A Special integration

[Dave L. Renfro]

DoubleX <ta...@pd.jaring.my>
[sci.math May 2 2003 9:47:19:000AM]
http://mathforum.org/discuss/sci.math/t/504855

wrote

> INTEGRATE[(x^3-1)/(lnx)] from 0 to 1..ans in ln4....but how?
> Hope some expert could tell me the solution....

This was also posted in alt.math.undergrad at

http://mathforum.org/epigone/alt.math.undergrad/strehchandbe

and I've already replied there, but in case anyone here
is interested -->

This (improper) integral can be evaluated using a method
sometimes called "differentiating under the integral sign".
Feynman talks about this method on pp. 86-87 of his 1985
book "Surely You're Joking Mr.
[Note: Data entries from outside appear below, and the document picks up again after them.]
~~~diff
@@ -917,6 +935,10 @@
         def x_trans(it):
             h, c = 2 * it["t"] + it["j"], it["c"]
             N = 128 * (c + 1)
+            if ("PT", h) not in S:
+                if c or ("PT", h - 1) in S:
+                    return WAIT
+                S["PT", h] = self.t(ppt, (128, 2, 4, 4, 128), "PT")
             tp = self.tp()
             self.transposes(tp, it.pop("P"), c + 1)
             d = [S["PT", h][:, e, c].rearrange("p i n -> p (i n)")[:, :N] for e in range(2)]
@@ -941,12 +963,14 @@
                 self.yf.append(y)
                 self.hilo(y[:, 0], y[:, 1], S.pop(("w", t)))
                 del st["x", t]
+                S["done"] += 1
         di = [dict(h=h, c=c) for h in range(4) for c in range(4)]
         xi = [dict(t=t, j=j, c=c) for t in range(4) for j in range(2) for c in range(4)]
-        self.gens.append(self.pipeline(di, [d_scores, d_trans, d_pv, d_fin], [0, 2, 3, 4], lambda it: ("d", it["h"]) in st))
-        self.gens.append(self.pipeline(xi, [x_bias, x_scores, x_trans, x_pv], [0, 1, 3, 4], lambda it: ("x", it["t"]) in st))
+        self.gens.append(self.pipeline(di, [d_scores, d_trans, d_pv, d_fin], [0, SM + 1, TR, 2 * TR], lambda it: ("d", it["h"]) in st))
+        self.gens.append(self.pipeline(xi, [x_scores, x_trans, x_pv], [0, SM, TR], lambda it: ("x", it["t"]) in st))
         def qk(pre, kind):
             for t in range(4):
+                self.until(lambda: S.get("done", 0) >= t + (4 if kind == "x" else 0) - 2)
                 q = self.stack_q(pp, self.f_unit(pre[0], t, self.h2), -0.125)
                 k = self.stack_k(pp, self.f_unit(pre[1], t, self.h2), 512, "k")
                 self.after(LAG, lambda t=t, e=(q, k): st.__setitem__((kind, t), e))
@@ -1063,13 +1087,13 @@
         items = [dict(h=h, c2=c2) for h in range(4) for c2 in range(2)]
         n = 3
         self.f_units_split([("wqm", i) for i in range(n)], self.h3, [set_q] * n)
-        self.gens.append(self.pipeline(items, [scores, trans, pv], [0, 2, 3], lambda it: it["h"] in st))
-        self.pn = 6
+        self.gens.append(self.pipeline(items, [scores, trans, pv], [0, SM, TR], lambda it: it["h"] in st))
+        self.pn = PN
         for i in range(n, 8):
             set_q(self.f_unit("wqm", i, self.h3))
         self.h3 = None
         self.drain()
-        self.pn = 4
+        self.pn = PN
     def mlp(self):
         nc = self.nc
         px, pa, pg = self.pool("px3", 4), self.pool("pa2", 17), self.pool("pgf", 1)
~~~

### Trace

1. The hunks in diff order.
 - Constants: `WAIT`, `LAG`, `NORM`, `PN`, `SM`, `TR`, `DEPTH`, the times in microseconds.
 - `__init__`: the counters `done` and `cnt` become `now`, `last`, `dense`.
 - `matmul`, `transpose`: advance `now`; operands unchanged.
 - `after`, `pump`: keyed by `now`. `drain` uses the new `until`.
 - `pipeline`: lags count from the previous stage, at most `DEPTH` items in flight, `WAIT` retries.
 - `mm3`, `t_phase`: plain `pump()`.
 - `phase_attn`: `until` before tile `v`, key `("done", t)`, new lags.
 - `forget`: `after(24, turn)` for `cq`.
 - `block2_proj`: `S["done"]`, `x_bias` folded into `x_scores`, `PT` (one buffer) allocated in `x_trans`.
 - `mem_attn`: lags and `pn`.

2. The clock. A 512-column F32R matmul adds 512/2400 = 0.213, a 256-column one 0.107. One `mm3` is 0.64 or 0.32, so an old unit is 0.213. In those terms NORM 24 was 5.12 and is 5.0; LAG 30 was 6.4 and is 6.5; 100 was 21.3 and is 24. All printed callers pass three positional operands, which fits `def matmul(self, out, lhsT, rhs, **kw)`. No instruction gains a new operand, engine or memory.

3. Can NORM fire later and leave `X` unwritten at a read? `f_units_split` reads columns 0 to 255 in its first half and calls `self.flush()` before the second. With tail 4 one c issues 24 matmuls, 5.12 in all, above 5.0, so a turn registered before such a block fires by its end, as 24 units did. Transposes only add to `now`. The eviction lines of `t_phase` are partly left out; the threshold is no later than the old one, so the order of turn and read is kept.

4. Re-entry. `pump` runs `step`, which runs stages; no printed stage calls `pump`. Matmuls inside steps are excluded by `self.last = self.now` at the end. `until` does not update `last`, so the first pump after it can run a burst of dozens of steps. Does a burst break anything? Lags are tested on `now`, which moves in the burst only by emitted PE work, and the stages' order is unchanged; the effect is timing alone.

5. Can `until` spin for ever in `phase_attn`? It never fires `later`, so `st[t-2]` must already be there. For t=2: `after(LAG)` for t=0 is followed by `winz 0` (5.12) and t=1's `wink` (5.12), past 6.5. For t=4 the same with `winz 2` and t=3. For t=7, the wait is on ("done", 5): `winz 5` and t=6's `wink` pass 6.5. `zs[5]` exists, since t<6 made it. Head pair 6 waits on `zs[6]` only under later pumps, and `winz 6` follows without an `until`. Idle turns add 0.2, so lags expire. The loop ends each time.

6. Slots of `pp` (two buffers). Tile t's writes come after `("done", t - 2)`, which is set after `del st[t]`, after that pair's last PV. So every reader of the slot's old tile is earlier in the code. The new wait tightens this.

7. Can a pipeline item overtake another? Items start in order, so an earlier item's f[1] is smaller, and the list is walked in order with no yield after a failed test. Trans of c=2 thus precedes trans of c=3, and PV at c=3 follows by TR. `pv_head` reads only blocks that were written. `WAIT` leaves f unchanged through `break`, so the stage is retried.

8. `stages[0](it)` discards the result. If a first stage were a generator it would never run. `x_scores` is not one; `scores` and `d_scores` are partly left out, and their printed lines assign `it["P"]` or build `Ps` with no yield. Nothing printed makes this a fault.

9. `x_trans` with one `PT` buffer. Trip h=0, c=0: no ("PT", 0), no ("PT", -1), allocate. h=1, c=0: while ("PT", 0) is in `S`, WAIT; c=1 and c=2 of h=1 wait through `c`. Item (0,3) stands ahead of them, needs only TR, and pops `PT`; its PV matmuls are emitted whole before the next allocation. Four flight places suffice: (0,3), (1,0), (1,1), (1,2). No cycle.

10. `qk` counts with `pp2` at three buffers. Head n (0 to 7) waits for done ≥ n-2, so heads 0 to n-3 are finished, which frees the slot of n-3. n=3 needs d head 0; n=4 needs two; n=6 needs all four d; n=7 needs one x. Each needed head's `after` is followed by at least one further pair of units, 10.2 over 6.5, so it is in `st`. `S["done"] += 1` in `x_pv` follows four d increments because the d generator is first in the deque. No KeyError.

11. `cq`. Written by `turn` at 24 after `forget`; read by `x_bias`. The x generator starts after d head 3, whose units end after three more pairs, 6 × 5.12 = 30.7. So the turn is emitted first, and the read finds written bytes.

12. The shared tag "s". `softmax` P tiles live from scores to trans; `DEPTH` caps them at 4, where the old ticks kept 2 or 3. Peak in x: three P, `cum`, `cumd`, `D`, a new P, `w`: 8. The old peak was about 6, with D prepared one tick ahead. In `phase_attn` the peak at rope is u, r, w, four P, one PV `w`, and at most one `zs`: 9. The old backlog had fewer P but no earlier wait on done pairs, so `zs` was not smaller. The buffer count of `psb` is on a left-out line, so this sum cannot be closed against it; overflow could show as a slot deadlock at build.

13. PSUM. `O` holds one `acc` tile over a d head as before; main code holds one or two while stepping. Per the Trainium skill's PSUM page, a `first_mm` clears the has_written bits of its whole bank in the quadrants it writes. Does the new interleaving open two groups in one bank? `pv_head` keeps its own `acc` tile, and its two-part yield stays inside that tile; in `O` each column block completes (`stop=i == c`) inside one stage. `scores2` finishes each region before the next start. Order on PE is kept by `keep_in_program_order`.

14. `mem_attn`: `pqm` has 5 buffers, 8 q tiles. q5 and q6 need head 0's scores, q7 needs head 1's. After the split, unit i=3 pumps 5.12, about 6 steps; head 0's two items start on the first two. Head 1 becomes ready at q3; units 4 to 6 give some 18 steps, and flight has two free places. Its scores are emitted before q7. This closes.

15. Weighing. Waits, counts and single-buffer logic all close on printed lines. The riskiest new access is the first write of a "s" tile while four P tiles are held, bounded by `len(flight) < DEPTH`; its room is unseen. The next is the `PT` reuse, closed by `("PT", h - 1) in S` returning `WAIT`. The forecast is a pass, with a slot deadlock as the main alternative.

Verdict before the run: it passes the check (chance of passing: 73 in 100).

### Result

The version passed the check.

Feynman", which you may recall
if you've read the book.

I discussed this method and used basically the same integral
you're asking about in this April 8, 2000 sci.math post -->

http://mathforum.org/discuss/sci.math/m/264661/264663

The same integral is also evaluated on p. 284 of Edwin Bidwell
Wilson's 1912 book "Advanced Calculus", which you can find a
digital copy of at the Cornell Digital Mathbook Collection -->

http://makeashorterlink.com/?W1E661C64

Dave L. Renfro

[Axel Vogt]

I am looking for Almquist & Zeilberger, the method of differentiating
under the integral sign, Journal of Symbolic Computing 10(1990).
Do you know where to get it on the www (i am off a library)?

[Dave L. Renfro]

Dave L. Renfro <renf...@cmich.edu>
[sci.math May 4 2003 2:19:34:000PM]
http://mathforum.org/discuss/sci.math/m/504855/505640

wrote (in part):

>> INTEGRATE[(x^3-1)/(lnx)] from 0 to 1..ans in ln4....but how?
>> Hope some expert could tell me the solution....
>

> This (improper) integral can be evaluated using a method
> sometimes called "differentiating under the integral sign".

Ooops! This isn't an improper integral.

Both x=0 and x=1 are removable discontinuities for (x^3 - 1) / (ln x).

The integrand clearly approaches zero as x --> 0 (numerator stays
bounded and the denominator's magnitude gets infinitely large).

Regarding x=1, note that (x^3 - 1) / (ln x)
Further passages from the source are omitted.